Tomakdeg came, and after filling his mouth with rice, blew it out over the people, in the same way that the sickness was to be spit out. Meanwhile Bebeka-an, armed with a wooden spoon, tried to dig up the floor and the people on it, “for that is the way she digs up sickness.” Awa-an, a spirit of the water, came to inform the people that the spirit of a man recently drowned was just passing the house. Everything else was abandoned for a few moments, while basi was poured out of the window, so that the dead might receive drink.
Two female spirits, Dalimayawan and Ginlawan, came at the same time and danced together, while they informed the people of their beauty and their expertness in dancing. Suddenly they stopped, and said that Andayau, the mother of Lakgangan, was near by; then they instructed the host that he should wrap a gourd in a cloth and tell Andayau that it was her son’s head, and that he had been killed, because he had stolen carabao. Scarcely had the two visitors departed, when the mother appeared, and being informed of her son’s death, she began to wail, “He is lost. No one works the fields, where we planted calabasa. Lakgangan is lost, he who has been killed. Why did you go to steal carabao? We have put Lakgangan in a hammock; we take him to Tomakdang. The basi put out for Lakgangan is good. He is lost whom they went to kill. Lakgangan is lost. We take him to Tomakdang.”

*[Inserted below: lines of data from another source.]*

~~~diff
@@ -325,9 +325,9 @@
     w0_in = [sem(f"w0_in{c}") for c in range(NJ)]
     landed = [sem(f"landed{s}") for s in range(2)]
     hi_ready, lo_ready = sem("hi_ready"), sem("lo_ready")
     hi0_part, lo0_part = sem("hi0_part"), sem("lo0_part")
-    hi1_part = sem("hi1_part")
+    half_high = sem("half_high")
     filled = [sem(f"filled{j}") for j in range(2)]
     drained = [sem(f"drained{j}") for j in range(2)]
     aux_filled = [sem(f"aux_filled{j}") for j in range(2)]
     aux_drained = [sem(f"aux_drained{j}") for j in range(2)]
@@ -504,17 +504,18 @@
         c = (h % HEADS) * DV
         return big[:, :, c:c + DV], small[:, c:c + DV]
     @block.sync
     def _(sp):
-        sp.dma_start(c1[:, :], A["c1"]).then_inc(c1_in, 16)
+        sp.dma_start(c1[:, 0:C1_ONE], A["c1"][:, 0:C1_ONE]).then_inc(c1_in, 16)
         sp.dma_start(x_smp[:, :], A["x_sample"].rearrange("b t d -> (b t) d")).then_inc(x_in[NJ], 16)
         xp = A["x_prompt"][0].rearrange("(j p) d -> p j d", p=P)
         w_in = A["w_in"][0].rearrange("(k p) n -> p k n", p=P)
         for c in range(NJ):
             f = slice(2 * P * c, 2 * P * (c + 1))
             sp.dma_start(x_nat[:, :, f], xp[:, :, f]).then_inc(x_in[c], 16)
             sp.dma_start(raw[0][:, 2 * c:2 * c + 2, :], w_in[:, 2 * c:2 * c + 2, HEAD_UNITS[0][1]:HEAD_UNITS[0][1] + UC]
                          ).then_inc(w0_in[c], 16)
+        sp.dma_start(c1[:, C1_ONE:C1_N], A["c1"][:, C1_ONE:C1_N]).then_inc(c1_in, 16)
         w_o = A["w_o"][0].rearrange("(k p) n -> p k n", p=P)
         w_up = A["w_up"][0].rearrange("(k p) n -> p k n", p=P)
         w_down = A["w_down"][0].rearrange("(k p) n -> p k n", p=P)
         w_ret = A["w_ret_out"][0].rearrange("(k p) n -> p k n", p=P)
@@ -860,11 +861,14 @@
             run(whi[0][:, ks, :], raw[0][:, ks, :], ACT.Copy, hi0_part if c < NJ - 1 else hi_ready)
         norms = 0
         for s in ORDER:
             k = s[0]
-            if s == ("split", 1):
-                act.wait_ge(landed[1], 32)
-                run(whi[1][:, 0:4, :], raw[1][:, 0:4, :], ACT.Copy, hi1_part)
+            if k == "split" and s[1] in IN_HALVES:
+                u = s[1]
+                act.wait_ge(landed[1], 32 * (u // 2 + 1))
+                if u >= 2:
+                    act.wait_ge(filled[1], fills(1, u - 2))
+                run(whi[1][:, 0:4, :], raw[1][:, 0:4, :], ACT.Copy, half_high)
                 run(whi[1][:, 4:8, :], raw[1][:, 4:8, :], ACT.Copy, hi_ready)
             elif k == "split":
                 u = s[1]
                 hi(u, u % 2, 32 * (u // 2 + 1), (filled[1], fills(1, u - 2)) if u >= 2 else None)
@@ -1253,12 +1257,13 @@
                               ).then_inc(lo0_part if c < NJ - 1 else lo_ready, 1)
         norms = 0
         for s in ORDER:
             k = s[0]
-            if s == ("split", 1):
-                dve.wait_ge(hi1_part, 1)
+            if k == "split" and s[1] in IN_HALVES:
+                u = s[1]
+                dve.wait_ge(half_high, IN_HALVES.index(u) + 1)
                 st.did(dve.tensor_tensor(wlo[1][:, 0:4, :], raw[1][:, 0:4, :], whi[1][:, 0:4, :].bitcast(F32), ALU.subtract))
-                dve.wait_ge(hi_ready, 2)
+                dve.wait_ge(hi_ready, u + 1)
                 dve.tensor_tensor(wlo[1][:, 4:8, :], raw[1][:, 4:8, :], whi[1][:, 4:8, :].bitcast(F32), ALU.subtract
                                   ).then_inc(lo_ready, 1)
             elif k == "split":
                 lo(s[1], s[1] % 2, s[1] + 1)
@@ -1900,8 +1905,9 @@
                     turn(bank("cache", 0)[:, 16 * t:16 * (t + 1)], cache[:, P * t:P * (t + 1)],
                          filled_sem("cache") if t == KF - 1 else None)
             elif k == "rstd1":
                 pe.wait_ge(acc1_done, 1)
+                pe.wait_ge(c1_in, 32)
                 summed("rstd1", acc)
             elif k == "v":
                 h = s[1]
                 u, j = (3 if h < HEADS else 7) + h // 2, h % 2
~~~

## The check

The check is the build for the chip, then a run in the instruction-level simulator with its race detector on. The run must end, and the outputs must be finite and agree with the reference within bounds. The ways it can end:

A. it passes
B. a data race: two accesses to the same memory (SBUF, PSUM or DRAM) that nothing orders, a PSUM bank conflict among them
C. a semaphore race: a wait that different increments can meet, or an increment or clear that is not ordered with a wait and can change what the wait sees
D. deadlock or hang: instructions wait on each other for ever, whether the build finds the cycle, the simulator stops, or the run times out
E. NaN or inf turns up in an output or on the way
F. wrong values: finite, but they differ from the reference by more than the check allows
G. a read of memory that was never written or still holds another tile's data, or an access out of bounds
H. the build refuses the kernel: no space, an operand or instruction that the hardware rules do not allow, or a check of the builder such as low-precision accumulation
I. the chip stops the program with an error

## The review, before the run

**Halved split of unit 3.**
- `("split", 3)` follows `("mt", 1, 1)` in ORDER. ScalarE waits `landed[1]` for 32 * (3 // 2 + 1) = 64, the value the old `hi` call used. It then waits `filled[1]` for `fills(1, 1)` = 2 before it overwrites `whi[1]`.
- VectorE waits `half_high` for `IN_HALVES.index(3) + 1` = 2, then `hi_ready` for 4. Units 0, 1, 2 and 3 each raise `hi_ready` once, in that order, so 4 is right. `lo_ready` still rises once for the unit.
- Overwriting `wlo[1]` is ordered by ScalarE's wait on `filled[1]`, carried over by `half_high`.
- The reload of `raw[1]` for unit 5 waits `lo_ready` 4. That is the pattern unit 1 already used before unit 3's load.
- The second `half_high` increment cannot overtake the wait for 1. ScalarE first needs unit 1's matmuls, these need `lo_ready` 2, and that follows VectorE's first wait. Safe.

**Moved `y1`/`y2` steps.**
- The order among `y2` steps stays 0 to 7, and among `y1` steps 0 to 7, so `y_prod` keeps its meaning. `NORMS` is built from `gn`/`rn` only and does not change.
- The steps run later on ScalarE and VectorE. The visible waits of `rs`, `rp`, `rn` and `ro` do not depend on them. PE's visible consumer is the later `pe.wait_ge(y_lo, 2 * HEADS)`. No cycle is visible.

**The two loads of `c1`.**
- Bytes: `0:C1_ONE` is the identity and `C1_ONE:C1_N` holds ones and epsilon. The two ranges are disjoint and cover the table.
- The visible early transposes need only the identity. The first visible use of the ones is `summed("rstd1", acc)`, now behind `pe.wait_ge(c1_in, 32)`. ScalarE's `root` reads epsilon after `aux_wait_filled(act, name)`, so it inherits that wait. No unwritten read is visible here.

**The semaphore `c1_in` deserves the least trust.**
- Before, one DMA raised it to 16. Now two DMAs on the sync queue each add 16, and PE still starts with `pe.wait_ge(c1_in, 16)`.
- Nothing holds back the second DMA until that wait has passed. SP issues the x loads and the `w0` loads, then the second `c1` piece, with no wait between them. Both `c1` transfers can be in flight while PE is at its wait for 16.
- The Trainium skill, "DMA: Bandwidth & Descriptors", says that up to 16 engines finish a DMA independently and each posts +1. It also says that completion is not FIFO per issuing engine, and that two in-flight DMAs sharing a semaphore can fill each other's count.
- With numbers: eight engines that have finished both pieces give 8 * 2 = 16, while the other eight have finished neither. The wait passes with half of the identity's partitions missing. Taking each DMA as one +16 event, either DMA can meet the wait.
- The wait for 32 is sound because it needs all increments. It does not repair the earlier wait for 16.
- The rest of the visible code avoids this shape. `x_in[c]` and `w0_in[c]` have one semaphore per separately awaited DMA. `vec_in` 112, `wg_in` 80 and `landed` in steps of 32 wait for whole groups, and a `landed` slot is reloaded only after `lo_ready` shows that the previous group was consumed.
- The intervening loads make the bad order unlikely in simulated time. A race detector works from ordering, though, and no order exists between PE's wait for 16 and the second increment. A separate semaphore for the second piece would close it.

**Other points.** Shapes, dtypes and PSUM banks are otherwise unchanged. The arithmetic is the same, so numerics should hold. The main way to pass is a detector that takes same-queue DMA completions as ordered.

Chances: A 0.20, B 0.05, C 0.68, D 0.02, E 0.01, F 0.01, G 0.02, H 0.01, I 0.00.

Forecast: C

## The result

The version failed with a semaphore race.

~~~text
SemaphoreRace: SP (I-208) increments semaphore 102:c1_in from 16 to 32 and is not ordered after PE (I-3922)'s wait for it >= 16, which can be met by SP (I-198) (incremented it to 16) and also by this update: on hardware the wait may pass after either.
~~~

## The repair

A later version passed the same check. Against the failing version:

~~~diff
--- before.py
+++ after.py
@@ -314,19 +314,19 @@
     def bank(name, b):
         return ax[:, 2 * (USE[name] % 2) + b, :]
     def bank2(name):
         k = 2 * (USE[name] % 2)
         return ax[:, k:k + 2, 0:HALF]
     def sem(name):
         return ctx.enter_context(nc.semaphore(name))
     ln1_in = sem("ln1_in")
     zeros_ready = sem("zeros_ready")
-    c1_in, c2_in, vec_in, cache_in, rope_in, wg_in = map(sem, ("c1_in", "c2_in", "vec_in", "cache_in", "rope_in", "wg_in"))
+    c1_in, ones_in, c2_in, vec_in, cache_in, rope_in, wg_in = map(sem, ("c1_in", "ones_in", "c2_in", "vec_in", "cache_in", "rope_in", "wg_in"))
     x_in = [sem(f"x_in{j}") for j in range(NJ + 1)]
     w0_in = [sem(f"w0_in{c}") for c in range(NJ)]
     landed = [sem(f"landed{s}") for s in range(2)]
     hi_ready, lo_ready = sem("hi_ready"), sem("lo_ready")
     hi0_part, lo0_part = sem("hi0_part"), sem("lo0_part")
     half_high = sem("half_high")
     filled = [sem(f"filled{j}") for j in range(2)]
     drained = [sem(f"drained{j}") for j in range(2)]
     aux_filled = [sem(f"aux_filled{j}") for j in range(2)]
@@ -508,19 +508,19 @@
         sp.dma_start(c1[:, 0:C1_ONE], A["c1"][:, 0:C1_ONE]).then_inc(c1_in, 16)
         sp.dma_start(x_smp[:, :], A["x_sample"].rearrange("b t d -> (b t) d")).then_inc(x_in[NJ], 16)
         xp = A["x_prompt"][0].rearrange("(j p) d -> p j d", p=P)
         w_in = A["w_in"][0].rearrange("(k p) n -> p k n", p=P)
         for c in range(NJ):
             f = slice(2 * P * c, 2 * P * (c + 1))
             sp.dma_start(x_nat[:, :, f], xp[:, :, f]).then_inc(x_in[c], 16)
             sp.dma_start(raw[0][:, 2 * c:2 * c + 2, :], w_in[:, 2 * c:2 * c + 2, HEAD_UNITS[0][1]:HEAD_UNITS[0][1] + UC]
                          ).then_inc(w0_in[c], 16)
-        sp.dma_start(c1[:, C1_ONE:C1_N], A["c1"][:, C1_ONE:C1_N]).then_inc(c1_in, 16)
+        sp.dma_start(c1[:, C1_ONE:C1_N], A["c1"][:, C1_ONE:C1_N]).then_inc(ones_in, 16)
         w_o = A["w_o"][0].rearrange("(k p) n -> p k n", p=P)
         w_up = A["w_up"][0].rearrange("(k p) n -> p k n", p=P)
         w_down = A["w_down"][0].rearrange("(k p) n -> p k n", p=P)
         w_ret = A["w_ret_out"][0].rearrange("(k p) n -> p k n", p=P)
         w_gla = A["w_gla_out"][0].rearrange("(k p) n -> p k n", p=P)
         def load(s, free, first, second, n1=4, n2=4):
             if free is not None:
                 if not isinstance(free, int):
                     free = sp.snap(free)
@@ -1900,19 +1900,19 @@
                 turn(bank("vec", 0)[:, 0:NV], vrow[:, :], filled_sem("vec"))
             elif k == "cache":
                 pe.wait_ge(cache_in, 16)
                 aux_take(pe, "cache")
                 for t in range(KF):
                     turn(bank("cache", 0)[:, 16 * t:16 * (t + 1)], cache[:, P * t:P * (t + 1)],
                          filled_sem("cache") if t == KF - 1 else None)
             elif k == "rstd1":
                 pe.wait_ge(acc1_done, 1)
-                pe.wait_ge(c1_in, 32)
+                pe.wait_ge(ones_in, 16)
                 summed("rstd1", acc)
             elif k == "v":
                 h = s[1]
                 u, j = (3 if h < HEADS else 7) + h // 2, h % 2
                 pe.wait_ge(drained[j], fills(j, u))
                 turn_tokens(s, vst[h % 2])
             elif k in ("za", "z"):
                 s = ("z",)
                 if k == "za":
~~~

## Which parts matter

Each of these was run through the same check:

The song was interrupted by a head-hunting spirit, who demanded the heads of two visiting girls from Patok, but she finally went away satisfied with a piece of cloth which they gave her. Blood and oil were sprinkled liberally over the ground and the gathering broken up for the morning.
All the forenoon, a small group of men and women, had been constructing a small covered bamboo raft, and had placed in it a sack of rice, which had been contributed by all the people. [157]
By four o’clock a large number of people had gathered in the yard near the house, and soon the spirit mats were spread on an old bedstead, and the mediums started again to summon the superior beings. The first two to appear were Esteban from Cagayan and Maria from Spain. They wore gay handkerchiefs about their shoulders, and when they danced, gave an imitation of the Spanish dances now seen among the Christianized natives of the coast. It was quite evident that these foreign spirits were not popular with the people, and they were distinctly relieved when Mananako replaced them. This spirit has the reputation of being a thief, and the guests had great sport preventing him from stealing the gifts intended for other spirits.